## Problem to solve
Note each line of the entries that includes "seed". Then copy those lines.

Items from a dataset
----
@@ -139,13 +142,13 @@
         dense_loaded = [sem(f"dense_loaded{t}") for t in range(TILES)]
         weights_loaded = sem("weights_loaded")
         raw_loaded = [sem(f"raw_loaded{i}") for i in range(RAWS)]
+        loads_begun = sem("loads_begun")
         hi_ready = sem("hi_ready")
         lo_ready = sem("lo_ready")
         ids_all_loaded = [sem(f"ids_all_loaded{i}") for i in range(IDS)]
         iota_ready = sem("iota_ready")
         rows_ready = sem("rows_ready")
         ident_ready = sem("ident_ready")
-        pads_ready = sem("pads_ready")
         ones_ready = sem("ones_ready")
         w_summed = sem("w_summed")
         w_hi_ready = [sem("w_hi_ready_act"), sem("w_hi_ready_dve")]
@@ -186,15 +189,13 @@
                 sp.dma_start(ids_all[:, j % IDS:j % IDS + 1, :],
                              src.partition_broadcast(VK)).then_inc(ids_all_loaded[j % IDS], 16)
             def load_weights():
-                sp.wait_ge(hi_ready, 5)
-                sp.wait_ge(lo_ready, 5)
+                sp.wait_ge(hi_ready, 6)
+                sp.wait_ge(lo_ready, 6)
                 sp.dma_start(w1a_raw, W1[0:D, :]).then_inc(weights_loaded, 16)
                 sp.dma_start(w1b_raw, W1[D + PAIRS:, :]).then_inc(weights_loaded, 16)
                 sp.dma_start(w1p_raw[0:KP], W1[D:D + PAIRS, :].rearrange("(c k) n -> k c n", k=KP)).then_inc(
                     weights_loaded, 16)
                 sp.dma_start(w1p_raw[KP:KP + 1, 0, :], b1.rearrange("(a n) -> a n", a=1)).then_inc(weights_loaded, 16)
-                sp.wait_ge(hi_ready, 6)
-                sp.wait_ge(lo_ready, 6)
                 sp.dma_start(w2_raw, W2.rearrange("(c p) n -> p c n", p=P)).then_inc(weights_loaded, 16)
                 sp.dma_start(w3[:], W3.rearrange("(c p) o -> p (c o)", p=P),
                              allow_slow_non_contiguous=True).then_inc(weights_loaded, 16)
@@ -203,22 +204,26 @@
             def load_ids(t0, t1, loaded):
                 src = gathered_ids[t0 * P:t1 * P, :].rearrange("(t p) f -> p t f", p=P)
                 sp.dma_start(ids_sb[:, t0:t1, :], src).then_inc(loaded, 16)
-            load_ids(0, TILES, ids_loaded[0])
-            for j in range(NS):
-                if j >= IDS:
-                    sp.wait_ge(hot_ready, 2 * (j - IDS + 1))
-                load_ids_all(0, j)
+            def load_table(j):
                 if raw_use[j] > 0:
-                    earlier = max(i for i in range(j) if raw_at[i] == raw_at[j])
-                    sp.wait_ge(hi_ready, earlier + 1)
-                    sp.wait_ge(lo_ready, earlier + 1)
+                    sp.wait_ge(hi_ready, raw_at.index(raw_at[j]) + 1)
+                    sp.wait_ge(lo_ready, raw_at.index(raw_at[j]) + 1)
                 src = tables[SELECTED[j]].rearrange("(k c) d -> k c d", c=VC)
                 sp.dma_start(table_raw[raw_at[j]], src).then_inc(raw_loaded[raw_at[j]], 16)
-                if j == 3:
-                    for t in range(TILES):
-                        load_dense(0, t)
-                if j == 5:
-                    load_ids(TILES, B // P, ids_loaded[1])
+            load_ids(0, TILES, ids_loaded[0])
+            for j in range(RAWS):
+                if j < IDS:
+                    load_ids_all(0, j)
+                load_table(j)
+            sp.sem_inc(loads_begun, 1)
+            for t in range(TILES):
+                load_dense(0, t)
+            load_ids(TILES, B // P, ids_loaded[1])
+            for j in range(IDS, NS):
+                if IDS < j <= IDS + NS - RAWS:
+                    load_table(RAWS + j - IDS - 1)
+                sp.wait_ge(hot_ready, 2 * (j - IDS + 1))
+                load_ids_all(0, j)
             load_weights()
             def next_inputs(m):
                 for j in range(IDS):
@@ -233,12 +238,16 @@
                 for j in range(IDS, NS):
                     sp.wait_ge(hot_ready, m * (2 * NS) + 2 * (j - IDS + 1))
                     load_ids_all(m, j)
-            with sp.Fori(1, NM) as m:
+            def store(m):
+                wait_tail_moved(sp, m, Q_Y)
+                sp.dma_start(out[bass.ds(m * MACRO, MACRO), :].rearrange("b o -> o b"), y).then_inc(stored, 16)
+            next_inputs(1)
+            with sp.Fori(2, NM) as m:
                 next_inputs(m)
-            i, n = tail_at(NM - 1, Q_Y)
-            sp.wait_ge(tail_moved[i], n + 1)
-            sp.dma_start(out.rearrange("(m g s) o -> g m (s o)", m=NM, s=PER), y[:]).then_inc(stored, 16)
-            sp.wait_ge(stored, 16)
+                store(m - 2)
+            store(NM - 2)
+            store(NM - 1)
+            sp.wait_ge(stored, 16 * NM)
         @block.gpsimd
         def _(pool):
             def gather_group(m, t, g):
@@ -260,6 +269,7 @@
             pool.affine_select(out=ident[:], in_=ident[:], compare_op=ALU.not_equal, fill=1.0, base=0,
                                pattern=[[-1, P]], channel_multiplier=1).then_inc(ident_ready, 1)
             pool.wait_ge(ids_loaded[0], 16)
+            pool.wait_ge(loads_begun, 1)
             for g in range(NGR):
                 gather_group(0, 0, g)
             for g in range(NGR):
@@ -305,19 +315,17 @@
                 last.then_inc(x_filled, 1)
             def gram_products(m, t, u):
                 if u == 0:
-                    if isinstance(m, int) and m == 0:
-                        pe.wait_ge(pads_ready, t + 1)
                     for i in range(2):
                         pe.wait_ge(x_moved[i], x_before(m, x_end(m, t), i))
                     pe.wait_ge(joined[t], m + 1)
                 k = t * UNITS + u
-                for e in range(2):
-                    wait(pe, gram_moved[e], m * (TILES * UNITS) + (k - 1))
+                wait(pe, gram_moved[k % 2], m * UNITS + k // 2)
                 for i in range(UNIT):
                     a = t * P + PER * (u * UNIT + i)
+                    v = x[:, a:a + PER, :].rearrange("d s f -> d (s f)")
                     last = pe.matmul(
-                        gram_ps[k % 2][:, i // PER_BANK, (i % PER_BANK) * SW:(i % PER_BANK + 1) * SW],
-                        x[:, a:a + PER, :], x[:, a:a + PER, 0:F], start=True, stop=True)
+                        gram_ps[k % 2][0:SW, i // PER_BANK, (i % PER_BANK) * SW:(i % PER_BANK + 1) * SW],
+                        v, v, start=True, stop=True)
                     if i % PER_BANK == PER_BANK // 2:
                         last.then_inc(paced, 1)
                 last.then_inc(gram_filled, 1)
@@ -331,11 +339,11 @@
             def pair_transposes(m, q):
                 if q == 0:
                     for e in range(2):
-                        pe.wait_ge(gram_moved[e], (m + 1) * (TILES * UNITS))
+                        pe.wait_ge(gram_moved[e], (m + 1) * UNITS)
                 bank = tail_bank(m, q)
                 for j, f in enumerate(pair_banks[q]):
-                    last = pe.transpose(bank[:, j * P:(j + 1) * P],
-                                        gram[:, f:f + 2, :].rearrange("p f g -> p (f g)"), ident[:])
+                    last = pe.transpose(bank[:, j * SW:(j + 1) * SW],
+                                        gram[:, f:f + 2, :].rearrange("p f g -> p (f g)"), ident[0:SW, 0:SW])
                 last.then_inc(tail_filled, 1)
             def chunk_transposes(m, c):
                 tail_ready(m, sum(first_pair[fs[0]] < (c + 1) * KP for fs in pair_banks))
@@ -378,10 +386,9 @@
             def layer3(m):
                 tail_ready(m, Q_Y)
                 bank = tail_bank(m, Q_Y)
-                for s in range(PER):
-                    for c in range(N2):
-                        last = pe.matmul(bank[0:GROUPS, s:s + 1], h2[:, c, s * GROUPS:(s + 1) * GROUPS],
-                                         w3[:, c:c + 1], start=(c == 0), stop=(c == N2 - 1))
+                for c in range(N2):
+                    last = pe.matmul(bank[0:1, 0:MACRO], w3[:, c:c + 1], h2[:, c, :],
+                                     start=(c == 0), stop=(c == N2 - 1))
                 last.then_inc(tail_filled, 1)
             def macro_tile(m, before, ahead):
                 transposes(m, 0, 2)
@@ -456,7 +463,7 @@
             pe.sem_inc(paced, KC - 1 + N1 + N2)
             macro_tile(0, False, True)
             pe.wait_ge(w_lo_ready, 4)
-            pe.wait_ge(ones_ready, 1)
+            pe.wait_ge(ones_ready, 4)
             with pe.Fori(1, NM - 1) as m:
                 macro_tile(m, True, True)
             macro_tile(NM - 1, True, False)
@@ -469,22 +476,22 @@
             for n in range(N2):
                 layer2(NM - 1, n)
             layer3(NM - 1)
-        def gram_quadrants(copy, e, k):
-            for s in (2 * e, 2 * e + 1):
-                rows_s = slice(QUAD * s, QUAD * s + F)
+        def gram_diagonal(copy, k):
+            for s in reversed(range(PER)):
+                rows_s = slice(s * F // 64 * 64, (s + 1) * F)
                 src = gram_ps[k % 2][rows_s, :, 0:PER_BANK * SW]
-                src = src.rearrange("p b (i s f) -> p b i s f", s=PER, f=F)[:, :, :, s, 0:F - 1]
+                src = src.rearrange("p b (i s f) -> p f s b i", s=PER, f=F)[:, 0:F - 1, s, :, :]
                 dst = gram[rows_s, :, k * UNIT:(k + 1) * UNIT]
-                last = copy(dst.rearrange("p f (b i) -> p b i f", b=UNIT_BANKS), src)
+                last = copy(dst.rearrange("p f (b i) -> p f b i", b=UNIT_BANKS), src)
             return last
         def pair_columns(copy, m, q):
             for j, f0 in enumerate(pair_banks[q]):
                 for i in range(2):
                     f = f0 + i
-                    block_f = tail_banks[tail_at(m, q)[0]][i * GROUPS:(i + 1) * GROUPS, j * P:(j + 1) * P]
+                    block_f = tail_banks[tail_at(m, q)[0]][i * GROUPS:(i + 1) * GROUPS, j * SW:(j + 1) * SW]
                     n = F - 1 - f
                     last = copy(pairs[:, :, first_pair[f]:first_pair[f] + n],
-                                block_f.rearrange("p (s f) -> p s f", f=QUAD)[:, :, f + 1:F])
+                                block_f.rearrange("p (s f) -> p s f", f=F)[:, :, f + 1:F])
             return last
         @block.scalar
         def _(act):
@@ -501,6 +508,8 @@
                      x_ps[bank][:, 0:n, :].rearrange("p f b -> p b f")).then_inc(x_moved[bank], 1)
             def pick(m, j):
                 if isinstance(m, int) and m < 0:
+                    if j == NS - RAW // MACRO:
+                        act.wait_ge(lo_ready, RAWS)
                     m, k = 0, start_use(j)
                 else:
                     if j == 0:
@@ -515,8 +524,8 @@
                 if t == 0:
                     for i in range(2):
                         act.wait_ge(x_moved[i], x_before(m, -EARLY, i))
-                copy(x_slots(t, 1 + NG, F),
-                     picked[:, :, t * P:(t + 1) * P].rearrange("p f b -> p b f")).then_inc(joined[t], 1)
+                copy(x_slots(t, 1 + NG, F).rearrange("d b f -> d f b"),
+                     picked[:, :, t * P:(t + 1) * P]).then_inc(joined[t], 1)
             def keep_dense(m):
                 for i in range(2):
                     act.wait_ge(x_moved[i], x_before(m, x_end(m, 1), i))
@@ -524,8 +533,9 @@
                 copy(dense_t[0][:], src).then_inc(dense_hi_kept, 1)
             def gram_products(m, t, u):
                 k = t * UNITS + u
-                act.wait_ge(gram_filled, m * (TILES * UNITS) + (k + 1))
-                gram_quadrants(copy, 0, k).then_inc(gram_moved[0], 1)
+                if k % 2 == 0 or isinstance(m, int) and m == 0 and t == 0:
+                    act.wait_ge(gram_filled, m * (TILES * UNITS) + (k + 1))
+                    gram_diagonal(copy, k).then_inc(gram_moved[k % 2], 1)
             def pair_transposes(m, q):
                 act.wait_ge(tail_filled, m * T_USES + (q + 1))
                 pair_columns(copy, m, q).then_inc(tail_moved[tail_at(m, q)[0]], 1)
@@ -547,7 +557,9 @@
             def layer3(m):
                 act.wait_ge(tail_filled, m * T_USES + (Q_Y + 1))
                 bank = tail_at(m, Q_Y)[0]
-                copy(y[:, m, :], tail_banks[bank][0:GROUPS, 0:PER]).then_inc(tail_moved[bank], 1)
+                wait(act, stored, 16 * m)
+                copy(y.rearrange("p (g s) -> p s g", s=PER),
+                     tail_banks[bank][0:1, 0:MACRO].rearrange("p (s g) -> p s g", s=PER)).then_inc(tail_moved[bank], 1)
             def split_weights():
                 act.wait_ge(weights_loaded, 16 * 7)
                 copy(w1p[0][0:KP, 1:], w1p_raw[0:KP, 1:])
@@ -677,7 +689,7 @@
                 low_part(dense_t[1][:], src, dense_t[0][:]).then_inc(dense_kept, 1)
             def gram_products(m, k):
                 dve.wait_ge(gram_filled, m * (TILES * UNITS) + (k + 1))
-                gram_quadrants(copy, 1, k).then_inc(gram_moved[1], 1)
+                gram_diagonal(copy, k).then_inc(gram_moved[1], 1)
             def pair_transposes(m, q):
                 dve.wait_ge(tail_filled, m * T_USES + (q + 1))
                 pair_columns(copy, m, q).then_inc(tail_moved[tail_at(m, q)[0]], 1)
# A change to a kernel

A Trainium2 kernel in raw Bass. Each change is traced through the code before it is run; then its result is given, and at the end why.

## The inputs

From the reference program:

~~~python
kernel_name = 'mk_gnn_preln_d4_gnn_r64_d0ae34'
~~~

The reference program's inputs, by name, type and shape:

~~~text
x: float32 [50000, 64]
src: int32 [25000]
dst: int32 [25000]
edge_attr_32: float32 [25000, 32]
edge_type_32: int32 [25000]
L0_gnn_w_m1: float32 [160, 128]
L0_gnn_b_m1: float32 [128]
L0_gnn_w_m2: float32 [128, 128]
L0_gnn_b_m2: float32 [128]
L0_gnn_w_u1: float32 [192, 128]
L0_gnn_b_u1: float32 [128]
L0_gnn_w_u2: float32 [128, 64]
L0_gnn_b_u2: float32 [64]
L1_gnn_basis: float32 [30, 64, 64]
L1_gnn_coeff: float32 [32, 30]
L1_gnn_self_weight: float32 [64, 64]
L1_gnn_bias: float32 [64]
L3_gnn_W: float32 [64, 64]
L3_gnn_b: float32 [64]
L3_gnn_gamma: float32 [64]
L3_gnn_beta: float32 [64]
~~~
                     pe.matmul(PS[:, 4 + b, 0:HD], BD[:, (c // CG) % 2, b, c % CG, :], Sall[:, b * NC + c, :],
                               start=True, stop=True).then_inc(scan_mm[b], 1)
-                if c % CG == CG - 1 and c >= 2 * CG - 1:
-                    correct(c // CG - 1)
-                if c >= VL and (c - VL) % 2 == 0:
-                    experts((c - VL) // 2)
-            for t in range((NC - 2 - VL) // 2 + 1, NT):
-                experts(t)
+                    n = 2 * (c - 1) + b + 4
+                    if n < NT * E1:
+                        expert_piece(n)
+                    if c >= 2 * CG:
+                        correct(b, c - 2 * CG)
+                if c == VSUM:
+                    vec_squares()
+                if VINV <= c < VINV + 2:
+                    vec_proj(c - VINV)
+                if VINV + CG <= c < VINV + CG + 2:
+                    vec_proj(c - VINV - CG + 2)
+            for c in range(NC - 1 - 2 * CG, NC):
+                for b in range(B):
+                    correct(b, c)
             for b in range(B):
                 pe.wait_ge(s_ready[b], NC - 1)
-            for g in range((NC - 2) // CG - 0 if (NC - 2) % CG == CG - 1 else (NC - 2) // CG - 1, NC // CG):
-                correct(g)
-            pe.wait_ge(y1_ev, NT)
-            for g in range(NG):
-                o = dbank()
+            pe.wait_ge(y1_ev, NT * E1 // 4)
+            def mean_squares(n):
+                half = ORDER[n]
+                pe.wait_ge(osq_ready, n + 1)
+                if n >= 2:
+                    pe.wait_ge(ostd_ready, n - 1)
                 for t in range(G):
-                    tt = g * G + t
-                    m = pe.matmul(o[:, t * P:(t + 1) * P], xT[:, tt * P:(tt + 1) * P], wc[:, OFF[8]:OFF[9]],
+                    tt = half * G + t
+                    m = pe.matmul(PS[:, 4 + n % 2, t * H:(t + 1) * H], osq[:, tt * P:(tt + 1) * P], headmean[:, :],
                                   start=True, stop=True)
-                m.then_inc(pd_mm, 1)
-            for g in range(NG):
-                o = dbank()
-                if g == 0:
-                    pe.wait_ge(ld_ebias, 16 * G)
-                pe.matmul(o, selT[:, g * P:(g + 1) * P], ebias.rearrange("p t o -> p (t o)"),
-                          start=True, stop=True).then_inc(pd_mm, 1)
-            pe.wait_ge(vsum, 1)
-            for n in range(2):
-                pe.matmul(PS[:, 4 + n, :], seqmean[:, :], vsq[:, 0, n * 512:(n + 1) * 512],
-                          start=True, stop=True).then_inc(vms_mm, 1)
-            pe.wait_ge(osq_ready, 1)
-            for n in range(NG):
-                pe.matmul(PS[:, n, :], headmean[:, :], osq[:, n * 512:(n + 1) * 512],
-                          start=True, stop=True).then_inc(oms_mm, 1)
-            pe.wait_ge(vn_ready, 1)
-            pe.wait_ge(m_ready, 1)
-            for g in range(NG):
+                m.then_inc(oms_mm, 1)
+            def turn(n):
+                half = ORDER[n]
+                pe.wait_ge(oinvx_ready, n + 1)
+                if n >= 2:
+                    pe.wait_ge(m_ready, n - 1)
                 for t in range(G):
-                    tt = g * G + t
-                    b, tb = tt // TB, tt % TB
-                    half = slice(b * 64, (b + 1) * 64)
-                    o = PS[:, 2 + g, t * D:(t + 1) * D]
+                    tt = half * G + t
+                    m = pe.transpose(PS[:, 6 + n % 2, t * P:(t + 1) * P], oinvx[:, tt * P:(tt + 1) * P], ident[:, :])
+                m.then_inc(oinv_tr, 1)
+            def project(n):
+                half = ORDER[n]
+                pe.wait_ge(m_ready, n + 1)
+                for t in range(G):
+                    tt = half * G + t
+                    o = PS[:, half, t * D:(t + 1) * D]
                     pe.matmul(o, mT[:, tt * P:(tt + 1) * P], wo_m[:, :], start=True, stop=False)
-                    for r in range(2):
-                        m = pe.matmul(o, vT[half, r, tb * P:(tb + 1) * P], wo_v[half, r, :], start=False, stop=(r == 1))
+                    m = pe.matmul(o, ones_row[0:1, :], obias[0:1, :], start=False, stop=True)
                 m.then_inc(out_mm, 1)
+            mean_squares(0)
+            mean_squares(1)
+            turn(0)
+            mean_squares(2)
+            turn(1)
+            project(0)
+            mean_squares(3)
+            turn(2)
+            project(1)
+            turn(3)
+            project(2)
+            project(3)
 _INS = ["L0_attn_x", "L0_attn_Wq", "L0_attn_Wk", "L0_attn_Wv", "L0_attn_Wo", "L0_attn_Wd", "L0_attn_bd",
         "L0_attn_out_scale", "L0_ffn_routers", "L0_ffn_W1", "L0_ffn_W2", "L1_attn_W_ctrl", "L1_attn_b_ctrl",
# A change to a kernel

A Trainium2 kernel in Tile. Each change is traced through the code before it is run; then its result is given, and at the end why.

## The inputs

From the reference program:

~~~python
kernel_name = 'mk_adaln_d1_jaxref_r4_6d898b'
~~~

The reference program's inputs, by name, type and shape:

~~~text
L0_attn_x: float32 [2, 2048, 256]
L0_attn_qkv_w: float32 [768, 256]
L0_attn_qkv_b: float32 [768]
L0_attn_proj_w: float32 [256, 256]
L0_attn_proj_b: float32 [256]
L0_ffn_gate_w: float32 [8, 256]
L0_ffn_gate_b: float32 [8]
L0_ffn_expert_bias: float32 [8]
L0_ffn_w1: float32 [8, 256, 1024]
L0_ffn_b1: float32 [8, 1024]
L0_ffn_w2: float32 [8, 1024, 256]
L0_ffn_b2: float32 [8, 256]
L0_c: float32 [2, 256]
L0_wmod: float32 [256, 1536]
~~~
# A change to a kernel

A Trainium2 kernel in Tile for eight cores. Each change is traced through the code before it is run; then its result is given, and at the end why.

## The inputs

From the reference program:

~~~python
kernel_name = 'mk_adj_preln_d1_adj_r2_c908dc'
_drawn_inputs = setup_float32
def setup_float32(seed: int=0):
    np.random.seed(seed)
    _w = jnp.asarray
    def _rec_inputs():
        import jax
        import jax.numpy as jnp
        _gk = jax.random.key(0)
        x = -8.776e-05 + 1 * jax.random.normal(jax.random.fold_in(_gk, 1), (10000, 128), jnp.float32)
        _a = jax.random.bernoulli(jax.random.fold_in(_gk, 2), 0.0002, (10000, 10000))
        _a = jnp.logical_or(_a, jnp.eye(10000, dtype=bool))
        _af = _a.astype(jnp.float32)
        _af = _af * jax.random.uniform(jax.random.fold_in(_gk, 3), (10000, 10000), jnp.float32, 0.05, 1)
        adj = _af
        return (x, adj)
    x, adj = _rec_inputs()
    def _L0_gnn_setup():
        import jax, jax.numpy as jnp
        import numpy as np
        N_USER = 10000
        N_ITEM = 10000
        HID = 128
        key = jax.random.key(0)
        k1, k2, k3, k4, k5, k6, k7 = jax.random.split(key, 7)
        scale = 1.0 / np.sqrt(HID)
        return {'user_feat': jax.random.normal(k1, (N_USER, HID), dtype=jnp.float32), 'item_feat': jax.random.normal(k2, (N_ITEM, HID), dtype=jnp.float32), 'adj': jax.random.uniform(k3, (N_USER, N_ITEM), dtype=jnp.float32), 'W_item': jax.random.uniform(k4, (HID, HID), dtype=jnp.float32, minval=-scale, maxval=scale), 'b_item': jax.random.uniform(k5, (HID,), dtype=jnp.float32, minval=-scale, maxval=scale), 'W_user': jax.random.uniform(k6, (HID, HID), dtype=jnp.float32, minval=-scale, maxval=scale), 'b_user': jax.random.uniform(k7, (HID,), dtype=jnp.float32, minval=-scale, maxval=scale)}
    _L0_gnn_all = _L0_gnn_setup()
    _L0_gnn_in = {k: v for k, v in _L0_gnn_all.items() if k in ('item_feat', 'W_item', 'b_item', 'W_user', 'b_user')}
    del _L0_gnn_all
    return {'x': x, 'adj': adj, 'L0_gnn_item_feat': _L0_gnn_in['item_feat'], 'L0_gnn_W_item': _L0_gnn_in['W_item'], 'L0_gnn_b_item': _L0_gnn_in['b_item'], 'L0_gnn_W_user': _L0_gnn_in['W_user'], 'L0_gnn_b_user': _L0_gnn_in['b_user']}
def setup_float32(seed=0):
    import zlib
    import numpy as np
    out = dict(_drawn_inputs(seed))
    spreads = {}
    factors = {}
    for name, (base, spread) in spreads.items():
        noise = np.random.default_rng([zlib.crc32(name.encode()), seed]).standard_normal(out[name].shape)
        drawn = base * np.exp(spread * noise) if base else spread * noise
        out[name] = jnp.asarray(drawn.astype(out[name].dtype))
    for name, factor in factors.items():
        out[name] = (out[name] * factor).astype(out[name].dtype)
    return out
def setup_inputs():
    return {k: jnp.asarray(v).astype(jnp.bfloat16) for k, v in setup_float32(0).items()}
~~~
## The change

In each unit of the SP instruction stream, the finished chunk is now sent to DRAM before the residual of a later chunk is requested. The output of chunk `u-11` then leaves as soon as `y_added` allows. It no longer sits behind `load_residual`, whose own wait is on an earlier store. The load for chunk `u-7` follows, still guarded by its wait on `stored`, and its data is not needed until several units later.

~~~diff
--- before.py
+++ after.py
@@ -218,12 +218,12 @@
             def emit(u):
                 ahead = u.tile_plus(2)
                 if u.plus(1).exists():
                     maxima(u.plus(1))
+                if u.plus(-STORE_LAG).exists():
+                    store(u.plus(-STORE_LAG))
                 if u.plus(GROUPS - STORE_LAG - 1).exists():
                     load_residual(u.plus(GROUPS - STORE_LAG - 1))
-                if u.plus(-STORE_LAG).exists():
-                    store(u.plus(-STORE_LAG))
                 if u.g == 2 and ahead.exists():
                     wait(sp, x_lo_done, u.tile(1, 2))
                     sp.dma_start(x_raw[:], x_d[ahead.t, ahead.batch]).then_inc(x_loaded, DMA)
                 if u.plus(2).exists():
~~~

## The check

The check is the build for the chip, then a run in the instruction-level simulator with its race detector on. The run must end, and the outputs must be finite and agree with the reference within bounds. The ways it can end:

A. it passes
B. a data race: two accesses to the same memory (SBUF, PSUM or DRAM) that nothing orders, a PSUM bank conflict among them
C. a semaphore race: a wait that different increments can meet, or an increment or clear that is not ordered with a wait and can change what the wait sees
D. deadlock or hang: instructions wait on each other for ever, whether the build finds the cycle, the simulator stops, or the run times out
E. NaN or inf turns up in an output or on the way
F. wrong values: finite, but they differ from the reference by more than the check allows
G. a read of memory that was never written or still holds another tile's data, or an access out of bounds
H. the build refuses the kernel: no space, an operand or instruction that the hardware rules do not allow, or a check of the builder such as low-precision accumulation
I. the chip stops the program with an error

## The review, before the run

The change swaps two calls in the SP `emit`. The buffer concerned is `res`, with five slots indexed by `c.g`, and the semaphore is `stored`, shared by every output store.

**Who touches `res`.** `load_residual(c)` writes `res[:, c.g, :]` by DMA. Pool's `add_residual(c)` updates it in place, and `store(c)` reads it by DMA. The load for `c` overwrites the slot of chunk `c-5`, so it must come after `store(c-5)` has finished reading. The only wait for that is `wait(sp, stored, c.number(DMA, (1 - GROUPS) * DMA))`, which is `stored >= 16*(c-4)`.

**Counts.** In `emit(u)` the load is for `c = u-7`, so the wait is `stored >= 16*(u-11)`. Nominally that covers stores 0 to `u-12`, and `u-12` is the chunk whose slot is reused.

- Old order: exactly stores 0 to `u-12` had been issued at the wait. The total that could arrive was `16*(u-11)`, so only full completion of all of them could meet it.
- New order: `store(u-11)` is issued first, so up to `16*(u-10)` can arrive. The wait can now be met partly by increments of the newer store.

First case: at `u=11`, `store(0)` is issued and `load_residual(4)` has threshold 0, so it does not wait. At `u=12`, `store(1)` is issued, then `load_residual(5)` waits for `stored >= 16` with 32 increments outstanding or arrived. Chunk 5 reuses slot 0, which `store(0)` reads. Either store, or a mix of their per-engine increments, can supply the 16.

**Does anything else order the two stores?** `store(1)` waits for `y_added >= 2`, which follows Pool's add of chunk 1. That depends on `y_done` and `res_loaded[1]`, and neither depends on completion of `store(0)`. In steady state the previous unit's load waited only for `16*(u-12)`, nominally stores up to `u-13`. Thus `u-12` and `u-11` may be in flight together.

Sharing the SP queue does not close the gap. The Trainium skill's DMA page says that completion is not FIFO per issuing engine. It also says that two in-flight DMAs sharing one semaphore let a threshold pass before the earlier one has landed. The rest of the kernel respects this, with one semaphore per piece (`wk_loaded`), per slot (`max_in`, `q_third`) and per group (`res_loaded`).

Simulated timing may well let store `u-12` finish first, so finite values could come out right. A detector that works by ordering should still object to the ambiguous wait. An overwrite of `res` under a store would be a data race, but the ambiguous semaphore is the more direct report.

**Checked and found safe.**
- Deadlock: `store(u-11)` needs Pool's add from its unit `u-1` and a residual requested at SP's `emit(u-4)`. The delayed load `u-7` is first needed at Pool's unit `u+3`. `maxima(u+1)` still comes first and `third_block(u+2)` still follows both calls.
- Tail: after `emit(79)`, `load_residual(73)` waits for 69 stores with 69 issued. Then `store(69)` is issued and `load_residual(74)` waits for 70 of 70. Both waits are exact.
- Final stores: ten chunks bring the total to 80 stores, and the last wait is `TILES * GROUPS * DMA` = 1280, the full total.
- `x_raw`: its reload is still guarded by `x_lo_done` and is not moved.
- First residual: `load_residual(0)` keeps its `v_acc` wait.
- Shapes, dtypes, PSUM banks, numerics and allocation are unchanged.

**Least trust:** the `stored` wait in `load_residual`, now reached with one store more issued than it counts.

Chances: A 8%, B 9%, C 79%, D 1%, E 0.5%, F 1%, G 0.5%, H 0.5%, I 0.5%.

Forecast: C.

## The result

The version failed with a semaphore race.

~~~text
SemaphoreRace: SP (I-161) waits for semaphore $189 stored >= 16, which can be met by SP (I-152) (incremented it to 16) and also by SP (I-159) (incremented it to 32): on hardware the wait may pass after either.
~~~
----
## Solution to this exercise
def setup_float32(seed: int=0):
    np.random.seed(seed)
def setup_float32(seed=0):
    out = dict(_drawn_inputs(seed))
        noise = np.random.default_rng([zlib.crc32(name.encode()), seed]).standard_normal(out[name].shape)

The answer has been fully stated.